The proteoglycan changes observed with Link N are similar to those reported after 12 weeks when the same concentration of osteogenic protein-1 (OP-1) was injected into the degenerate rabbit disc [22]. The injected discs in the Link N group also display a similar trend in disc height changes to that produced by OP-1 [22]. Link N thus appears to be effective at stimulating repair of the IVD in vivo. One major advantage of Link N over a growth factor such as OP-1 for therapeutic use is the large saving in cost. Link N costs $750 for 50 mg, which is about $1.5 per 100 μg injected in the rabbit. In contrast, OP-1 costs $600 per 100 μg. Link N therefore represents a potential economical therapeutic agent with beneficial effects. However, a longer time frame following Link N administration will be necessary to truly prove the value of Link N and to determine whether its beneficial effect can be sustained. In addition, it is not clear to what degree the proteoglycan content of the disc must be improved in order to influence disc function, and it may be necessary to use additional techniques to ensure functional repair.

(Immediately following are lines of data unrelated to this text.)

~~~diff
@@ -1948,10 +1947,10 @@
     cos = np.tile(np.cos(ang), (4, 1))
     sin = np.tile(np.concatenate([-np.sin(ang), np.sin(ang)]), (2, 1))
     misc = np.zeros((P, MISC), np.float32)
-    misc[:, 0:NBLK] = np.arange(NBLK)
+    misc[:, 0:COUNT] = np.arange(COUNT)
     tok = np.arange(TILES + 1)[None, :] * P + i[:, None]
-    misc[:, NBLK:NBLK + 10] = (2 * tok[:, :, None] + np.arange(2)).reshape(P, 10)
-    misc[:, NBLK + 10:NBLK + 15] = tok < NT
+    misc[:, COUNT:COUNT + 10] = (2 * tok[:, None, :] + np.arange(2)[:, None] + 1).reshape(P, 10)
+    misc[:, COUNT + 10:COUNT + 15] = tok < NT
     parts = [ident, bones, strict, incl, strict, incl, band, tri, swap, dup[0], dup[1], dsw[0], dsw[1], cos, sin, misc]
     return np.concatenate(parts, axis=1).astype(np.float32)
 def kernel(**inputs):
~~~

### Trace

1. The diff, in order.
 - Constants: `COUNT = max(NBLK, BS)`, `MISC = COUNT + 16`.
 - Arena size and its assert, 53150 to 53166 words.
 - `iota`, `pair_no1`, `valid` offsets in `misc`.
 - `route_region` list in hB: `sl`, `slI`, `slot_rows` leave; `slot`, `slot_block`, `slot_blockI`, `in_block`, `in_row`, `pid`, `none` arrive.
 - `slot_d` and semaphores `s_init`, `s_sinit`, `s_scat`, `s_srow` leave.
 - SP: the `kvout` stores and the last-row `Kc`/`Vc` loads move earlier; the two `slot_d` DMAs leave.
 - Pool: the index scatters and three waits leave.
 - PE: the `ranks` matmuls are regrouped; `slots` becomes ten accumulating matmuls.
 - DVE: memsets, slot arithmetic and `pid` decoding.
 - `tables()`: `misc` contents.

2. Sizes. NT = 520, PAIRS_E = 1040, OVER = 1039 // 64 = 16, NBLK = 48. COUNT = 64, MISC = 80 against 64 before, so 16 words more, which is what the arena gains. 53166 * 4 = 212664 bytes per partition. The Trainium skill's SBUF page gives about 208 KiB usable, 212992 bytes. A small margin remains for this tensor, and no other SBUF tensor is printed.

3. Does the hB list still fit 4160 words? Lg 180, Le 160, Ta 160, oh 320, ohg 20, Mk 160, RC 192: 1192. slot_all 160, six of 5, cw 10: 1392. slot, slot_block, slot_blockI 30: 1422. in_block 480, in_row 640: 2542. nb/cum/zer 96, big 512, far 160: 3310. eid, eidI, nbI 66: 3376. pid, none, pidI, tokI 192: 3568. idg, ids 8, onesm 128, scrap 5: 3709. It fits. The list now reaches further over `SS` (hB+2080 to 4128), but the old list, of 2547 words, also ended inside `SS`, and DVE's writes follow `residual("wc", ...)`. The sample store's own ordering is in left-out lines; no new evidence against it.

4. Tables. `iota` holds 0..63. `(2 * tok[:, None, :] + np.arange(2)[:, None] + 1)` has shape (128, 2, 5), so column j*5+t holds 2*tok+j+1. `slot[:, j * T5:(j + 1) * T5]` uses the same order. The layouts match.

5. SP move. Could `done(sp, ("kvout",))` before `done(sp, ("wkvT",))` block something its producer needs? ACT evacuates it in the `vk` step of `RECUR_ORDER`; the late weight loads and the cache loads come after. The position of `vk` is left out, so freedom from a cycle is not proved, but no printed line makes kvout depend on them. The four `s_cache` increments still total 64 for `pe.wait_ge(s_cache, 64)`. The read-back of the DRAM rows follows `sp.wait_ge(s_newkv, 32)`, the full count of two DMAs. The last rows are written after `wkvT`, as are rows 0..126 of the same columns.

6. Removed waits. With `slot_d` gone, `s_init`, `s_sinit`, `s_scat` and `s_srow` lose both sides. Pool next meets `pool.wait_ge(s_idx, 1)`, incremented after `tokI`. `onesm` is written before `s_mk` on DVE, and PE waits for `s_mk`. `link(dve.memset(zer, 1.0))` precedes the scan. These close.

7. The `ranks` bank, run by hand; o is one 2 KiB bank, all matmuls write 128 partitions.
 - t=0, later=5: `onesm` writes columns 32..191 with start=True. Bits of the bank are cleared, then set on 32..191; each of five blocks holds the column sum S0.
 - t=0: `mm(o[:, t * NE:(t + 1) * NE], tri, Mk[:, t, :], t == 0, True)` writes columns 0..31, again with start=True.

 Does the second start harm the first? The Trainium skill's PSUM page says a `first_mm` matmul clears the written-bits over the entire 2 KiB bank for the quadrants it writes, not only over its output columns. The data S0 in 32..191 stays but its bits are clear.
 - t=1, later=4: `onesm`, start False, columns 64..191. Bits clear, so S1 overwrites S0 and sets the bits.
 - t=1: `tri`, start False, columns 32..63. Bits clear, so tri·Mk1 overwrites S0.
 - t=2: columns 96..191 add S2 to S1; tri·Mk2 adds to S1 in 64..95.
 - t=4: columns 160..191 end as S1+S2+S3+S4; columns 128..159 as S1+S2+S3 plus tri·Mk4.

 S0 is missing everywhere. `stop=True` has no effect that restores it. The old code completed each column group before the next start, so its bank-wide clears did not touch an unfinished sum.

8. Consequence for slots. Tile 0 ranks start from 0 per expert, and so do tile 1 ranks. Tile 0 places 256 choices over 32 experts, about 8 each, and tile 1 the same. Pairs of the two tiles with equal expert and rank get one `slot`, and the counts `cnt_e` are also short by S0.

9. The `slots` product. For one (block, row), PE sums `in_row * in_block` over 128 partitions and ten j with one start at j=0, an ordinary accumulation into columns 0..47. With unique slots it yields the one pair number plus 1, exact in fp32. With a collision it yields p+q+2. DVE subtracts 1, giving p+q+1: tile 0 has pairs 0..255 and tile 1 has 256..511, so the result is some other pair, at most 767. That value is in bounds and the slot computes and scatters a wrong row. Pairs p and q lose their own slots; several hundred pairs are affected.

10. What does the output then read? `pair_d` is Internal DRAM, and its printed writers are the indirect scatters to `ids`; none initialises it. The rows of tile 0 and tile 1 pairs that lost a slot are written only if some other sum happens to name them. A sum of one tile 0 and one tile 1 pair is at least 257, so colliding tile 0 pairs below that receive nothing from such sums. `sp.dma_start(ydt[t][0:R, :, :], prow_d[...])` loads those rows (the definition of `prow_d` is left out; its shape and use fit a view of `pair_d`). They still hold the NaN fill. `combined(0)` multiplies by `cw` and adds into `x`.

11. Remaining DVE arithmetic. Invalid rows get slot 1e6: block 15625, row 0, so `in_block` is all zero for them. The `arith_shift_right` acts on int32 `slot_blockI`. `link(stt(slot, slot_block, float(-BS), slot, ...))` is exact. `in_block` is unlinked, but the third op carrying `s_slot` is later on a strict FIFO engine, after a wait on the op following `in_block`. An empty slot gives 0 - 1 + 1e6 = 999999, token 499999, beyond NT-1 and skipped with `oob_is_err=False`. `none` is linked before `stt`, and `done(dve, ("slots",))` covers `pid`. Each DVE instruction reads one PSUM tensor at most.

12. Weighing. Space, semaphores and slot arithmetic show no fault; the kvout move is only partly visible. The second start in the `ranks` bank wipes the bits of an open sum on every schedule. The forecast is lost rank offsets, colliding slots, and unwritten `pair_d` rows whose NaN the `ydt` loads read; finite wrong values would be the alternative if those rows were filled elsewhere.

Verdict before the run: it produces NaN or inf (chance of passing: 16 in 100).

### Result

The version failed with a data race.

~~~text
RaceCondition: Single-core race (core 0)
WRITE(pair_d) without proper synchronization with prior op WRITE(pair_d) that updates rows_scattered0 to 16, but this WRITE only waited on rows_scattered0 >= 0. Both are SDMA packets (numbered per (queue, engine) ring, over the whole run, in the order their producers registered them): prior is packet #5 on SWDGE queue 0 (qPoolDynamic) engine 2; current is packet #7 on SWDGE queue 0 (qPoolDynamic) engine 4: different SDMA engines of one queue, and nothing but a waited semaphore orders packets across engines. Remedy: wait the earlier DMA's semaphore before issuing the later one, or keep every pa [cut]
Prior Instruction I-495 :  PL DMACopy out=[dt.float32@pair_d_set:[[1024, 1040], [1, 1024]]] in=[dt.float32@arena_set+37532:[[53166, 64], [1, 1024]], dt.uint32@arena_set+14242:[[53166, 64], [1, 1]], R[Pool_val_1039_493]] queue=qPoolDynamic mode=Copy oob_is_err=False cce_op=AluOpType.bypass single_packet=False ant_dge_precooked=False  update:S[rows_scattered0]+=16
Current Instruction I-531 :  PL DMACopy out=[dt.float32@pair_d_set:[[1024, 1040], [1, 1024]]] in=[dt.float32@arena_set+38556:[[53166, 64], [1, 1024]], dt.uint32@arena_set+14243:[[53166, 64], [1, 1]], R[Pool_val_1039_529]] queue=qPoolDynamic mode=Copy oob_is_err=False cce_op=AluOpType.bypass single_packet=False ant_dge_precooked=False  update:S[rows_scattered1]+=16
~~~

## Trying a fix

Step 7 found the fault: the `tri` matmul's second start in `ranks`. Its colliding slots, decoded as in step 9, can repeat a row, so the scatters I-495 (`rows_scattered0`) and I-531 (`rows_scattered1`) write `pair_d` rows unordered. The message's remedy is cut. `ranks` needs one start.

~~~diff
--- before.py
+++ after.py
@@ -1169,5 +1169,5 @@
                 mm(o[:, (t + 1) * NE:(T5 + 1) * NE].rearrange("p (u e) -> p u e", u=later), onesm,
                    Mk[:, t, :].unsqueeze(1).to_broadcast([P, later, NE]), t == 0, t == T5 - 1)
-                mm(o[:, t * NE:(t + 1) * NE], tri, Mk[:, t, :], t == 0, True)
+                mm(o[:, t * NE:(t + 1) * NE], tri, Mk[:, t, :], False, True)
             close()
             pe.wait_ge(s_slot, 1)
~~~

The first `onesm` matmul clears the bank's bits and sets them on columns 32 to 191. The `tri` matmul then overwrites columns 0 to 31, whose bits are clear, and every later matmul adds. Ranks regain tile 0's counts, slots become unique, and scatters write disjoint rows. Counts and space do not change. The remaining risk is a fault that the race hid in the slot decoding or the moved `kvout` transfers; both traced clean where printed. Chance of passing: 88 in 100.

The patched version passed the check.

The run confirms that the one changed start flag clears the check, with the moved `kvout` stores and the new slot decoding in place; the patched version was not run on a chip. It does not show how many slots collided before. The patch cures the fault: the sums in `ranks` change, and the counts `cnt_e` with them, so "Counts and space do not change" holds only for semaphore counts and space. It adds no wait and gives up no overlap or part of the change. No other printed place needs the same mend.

Despite the significant impairment associated with degenerative disc disease, a clear understanding of its pathogenesis is still lacking. Currently, no animal model parallels the complex nature of human disc degeneration due to variation in disc composition and time course of progression [3941]. An animal model, however, is essential to test the efficiency of disc repair. Several models of induced or spontaneous disc degeneration have been used in the past, but each type of model has limitations [3941]. One issue is the difficulty of using small animals such as rodents because of the small size and volume of their discs. In addition, the NPs cells remain notochordal in the adult, unlike the human and many large animal models. On the other hand, larger animals, such as dog and sheep, are very expensive and not appropriate to establish new experimental conditions, although they are useful for testing approaches established in smaller animal models. The rabbit IVD aspiration model used in the present study represents a compromise between the size of the animal, disc composition, and the cost of the experiments. It has been used for its reproducibility in creating mild degeneration and utility for evaluating treatment efficacy [21, 35].

For biological repair of the degenerative IVD to be successful in humans, it will probably be essential to perform treatment early in the degenerative process, before major damage to the collagen framework has occurred. It will therefore be essential to determine whether Link N can stimulate repair of the degenerated human IVD in Thomson grade 2 and grade 3 discs [42]. While such treatment may not be able to fully repair disc degeneration, it should be able to retard its progression and so delay the need for more aggressive surgical intervention. To better understand the effect of Link N, further studies on the mechanisms of action of this peptide, including the receptors with which it interacts and the intracellular signaling pathways that it transduces, will be necessary. Ultimately, these studies should lead to clinical trials on the repair of the NP in the degenerated IVD using Link N.

Conclusions

Link N can stimulate proteoglycan production in vivo in both the NP and AF when it is administered to the degenerate disc. Interestingly, the changes in proteoglycan synthesis with Link N are similar to those reported previously with the same concentration of OP-1. In addition to stimulating the synthesis of aggrecan, Link N is also able to downregulate metalloproteinase expression in the degenerate disc. These are features needed for any agent designed to stimulate disc repair. In principle, therefore, Link N supplementation could be a viable option for treating disc degeneration. However, a longer time frame following Link N administration will be necessary to truly prove the therapeutic value of Link N and show that it can actually restore the functional properties of the disc. If Link N administration is to be successful in humans, it will have to be performed early in the degenerative process before major damage to the collagen framework has occurred. While such treatment may not be able to fully repair disc degeneration, it should be able to retard its progression and so delay the need for more aggressive surgical intervention.